JJ. Aliás, e conforme decidiu o Tribunal Central Administrativo Norte, por Acórdão proferido no processo n.° 00334/19.0BEBRG, de 30/10/2020 (disponível em www.dgsi.pt): "Como é do conhecimento geral, sendo um facto notório, a atividade de condução de veículos automóveis é uma atividade perigosa, que está vinculada por múltiplas regras específicas relativas não só à própria atividade, mas ainda à faculdade de conduzir. "Assim, o concessionário de uma autoestrada tem necessariamente que estar consciente de que se comprometeu com o Estado Português a exercer funções numa atividade que envolve um risco elevado para os condutores, que são os beneficiários da concessão. Assim, as obrigações de segurança que impendem sobre o concessionário ou subconcessionária devem adaptar-se aos níveis de risco e perigosidade. "Em concreto, desconhece-se a proveniência do canídeo, sendo certo que o mesmo se encontrava inadvertidamente na faixa de rodagem da autoestrada onde foi embatido. "Mesmo admitindo que a A. exercia todas as Ações de fiscalização que afirma levar a cabo, o que é facto é que é patente que as mesmas não se mostraram suficientes e adequadas para ilidir a presunção de incumprimento que sobe si recai, por força do artigo 12. °, n° 1 da Lei n. ° 24/2007, de 18 de julho, regime que se não reconhece como inaplicável ao caso concreto. “O que é facto é que a A. não conseguiu demonstrar a proveniência do canídeo ou que o mesmo surgiu de forma inusitada e incontrolável, e que, por esse motivo, não lhe é imputável o sinistro. “O facto de a concessionária afirmar “que desconhecia a presença do animal na via” em nada mitiga a sua responsabilidade, pois que o canídeo não só estava efetivamente na via, como provocou o acidente participada, não tendo aquela logrado demonstrar que a referida permanência lhe não seria imputável, ainda que por negligência ou omissão.”
KK. Dizendo ainda o referido Acórdão que, “É igualmente irrelevante a existência de patrulhamentos se não ficar demonstrado, como não ficou, que estão instalados na autoestrada em causa os meios físicos e técnicos tendentes a impedir a entrada de canídeos e outros animais na via.”

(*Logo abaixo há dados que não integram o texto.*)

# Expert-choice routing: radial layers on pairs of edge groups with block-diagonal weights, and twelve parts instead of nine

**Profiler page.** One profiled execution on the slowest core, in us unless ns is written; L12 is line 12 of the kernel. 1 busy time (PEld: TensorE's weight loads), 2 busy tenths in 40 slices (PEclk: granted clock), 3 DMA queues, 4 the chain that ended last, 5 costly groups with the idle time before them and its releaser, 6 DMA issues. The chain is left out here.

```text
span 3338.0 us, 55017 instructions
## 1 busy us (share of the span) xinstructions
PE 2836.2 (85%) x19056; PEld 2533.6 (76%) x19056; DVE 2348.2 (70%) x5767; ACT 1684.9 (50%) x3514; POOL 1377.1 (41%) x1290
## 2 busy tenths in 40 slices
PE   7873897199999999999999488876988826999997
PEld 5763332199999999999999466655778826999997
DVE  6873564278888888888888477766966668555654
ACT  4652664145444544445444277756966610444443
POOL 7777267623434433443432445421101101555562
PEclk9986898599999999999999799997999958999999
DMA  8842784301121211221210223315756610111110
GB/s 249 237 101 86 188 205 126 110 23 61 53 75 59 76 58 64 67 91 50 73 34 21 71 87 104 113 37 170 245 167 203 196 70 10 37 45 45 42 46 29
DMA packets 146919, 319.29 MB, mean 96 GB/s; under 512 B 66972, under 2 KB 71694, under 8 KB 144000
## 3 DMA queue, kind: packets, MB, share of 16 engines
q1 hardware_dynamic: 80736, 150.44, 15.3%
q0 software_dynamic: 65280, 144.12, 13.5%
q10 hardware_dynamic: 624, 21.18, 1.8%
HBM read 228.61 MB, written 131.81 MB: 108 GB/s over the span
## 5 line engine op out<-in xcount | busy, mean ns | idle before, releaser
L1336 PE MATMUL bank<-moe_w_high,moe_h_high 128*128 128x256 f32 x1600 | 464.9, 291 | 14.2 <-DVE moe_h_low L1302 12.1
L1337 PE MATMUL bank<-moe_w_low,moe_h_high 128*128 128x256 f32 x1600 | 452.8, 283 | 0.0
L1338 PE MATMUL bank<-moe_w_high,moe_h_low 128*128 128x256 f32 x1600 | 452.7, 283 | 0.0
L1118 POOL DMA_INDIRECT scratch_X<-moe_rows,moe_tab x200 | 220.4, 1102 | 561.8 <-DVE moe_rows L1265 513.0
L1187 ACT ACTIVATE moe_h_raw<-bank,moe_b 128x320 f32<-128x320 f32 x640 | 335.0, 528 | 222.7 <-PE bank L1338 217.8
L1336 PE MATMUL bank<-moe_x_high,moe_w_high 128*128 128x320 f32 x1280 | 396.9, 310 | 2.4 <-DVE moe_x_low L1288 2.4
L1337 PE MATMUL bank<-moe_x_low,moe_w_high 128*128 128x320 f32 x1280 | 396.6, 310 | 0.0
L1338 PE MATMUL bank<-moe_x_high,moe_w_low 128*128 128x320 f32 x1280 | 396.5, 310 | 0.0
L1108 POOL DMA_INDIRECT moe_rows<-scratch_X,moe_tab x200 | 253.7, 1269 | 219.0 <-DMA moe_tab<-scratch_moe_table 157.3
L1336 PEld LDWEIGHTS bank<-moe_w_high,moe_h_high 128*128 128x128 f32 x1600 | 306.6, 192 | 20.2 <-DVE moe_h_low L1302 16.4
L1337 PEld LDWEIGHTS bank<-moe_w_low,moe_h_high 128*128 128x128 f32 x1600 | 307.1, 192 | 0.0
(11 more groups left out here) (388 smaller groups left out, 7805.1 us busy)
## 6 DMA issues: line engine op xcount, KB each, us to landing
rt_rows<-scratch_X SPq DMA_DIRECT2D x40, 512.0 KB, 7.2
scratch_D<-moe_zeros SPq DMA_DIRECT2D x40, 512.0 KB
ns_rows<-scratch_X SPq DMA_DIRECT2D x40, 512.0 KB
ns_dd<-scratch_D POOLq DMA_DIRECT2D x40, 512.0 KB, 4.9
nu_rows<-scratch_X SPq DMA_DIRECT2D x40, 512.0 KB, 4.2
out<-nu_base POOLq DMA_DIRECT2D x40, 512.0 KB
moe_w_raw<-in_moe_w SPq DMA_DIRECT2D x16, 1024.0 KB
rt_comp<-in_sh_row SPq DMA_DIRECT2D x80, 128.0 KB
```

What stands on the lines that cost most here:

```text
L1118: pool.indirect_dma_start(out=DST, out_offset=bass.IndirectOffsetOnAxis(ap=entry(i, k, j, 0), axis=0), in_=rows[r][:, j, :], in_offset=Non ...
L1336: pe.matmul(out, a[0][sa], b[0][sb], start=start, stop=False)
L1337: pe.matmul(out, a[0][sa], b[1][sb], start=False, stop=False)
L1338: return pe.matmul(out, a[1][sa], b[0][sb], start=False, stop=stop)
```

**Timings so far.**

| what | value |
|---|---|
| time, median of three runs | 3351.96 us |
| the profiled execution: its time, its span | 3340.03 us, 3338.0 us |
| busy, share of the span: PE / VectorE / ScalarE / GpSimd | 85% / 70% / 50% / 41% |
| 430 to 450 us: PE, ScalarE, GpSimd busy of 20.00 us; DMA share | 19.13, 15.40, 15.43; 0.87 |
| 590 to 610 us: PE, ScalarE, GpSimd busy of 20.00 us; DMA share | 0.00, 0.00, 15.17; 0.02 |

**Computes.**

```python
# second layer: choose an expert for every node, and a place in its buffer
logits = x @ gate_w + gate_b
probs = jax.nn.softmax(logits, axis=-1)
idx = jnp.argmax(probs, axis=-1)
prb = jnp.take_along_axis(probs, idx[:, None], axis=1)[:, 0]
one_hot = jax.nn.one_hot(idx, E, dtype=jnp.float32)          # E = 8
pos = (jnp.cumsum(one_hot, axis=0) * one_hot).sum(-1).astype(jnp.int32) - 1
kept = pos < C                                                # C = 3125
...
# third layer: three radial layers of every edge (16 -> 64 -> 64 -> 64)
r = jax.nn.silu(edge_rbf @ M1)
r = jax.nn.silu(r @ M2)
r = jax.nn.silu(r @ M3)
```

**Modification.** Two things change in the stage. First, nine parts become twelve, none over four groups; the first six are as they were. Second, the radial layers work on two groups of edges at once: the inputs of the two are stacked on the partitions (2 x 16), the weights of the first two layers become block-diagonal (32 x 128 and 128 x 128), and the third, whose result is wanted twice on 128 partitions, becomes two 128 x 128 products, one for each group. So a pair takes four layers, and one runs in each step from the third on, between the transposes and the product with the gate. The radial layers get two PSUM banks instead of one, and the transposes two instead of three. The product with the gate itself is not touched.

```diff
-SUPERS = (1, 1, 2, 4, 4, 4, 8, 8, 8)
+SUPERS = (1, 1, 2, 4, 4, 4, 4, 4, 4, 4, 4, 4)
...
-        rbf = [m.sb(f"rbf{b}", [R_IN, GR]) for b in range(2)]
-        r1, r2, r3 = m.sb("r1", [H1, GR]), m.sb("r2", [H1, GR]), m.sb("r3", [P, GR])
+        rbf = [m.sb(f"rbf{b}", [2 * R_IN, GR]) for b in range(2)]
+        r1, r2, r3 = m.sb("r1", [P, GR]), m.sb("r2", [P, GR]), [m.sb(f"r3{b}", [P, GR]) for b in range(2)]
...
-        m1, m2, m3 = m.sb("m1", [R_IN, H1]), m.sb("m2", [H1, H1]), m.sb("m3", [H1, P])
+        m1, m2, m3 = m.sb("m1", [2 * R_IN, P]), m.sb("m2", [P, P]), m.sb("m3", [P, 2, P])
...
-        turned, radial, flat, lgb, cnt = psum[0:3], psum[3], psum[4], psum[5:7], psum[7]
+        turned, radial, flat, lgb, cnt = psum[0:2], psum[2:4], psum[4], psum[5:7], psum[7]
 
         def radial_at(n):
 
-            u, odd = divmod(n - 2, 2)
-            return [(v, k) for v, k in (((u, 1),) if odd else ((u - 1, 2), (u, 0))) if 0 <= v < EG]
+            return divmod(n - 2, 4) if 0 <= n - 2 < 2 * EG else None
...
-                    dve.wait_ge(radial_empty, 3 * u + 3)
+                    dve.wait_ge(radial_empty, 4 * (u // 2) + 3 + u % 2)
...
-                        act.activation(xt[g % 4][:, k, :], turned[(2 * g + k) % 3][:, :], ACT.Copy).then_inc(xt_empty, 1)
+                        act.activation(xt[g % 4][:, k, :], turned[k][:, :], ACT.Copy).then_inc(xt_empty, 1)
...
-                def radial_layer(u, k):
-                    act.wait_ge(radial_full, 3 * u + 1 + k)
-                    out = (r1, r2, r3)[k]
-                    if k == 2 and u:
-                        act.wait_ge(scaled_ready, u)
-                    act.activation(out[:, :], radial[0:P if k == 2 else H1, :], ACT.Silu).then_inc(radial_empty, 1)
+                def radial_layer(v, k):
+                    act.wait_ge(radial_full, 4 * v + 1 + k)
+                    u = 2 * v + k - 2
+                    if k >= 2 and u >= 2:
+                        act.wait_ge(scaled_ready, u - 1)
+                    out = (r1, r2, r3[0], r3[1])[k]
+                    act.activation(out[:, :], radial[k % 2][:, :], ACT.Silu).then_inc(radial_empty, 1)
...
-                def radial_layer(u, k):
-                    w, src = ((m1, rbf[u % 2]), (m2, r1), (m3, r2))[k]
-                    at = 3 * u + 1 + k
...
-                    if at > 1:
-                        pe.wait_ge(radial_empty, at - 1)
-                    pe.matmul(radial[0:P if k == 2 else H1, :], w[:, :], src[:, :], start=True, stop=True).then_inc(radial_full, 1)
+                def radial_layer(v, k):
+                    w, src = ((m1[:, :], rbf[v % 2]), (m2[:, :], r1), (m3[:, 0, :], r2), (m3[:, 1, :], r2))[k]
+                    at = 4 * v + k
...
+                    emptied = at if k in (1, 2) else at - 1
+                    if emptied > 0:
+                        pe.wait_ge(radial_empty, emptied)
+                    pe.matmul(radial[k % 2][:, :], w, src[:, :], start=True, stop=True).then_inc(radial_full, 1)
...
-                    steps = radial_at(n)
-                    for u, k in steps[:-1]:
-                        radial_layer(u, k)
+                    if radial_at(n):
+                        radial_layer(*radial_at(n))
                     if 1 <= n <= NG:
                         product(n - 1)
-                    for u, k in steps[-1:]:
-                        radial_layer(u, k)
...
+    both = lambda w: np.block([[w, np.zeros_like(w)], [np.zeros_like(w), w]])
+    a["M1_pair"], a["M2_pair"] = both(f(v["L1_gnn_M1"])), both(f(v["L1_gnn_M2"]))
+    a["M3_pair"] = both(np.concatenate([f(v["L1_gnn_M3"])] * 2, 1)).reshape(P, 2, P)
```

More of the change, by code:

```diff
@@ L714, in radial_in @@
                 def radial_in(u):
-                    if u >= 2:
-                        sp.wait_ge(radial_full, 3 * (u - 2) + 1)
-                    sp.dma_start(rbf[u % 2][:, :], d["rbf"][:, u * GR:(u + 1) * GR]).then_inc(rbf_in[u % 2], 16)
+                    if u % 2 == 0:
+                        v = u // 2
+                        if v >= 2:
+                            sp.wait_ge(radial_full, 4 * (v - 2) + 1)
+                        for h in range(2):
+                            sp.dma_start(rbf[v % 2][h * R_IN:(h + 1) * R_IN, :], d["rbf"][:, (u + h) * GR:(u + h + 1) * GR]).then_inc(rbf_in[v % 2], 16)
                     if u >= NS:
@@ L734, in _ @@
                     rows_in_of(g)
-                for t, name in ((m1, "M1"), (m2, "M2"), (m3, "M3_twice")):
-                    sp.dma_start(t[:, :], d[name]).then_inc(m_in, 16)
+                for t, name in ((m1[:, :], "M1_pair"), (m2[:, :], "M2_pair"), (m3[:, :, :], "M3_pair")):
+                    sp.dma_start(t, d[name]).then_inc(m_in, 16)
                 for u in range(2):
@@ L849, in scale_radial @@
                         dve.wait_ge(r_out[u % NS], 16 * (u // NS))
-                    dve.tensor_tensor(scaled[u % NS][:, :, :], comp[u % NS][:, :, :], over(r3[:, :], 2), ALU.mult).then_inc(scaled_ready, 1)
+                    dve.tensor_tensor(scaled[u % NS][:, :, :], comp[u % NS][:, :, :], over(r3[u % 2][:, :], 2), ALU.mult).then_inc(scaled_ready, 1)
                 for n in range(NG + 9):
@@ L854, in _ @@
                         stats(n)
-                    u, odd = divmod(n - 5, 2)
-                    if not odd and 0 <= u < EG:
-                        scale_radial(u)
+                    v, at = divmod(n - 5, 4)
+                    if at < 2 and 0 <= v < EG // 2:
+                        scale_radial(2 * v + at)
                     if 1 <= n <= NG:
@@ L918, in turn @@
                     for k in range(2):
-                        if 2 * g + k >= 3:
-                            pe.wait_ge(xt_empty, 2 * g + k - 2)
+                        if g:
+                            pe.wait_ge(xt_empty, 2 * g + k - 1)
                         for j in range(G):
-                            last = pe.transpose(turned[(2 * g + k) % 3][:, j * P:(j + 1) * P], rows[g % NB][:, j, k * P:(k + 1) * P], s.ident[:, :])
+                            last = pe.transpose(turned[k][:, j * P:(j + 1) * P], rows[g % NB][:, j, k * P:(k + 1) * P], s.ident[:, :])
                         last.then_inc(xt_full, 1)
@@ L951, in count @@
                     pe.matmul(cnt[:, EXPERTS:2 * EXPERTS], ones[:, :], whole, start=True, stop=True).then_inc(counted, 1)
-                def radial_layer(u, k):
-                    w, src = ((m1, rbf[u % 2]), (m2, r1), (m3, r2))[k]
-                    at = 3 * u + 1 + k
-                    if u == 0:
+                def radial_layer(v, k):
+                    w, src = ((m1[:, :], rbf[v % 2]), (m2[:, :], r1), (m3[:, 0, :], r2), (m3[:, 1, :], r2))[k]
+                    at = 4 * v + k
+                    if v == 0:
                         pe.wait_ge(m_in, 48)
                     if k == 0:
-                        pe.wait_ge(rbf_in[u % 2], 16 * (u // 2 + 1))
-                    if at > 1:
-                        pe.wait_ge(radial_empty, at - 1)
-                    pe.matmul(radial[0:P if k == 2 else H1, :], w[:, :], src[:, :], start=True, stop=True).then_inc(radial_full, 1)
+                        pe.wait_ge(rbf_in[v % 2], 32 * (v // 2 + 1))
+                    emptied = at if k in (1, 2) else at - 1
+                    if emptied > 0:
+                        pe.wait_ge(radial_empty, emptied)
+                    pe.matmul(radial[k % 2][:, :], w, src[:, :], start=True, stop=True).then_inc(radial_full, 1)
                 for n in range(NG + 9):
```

LL. O caso nos presentes autos enquadra-se, perfeitamente, no mesmo caso indicado no referido Acórdão, ou seja, desconhece-se a proveniência do javali, ou “que o mesmo surgiu de forma inusitada e incontrolável, e que, por esse motivo, não lhe é imputável o sinistro”, o facto de desconhecer que o javali se encontrava na via não mitiga a sua responsabilidade, atento que é claro que o sinistro ocorreu, e que ocorreu pelo embate de um javali que circulava, pelas 5 horas da manhã em 17 de abril de 2017, na autoestrada concessionada à Recorrida.
MM. Ainda, no Acórdão em causa do Tribunal Central Administrativo Norte, foi decidido que:
"1 - Em via concessionada, o lesado por acidente de viação tem direito a ser indemnizado, incluindo por danos sofridos pelo veículo, verificados que estejam os demais requisitos da responsabilidade civil.
“2 - A demonstração de que a Concessionária de Autoestrada vigia regularmente a mesma, e que no dia do acidente os vigilantes de serviço terão passado pouco tempo antes no local, sem detetar qualquer anomalia ou animal, não é suficiente para ilidir a presunção de incumprimento que recai sobre si, por força do artigo 12. ° n° 1 da Lei n. ° 24/2007, de 18 de julho.
3 - Para ilidir a sua presunção de responsabilidade, impõe-se que a concessionária evidencie, designadamente, que a rede/vedação da via era idónea para prevenir a entrada de cães, como o que esteve envolvido no acidente em causa, demonstrando concretamente que medidas tomou para aumentar/garantir a segurança no local, não sendo suficiente a existência genérica de meios direcionados para todos os aspetos em termos abstratos, sem qualquer garantia de que concretamente evitaria a ocorrência do em causa. O cumprimento de obrigações de segurança não se restringe à operação de patrulhamentos e à confirmação do estado das vedações, ou à sua mera existência. É irrelevante a existência de patrulhamentos se não ficar demonstrado, como não ficou, que estão instalados na autoestrada em causa os meios físicos e técnicos tendentes a impedir a entrada de canídeos e outros animais na via.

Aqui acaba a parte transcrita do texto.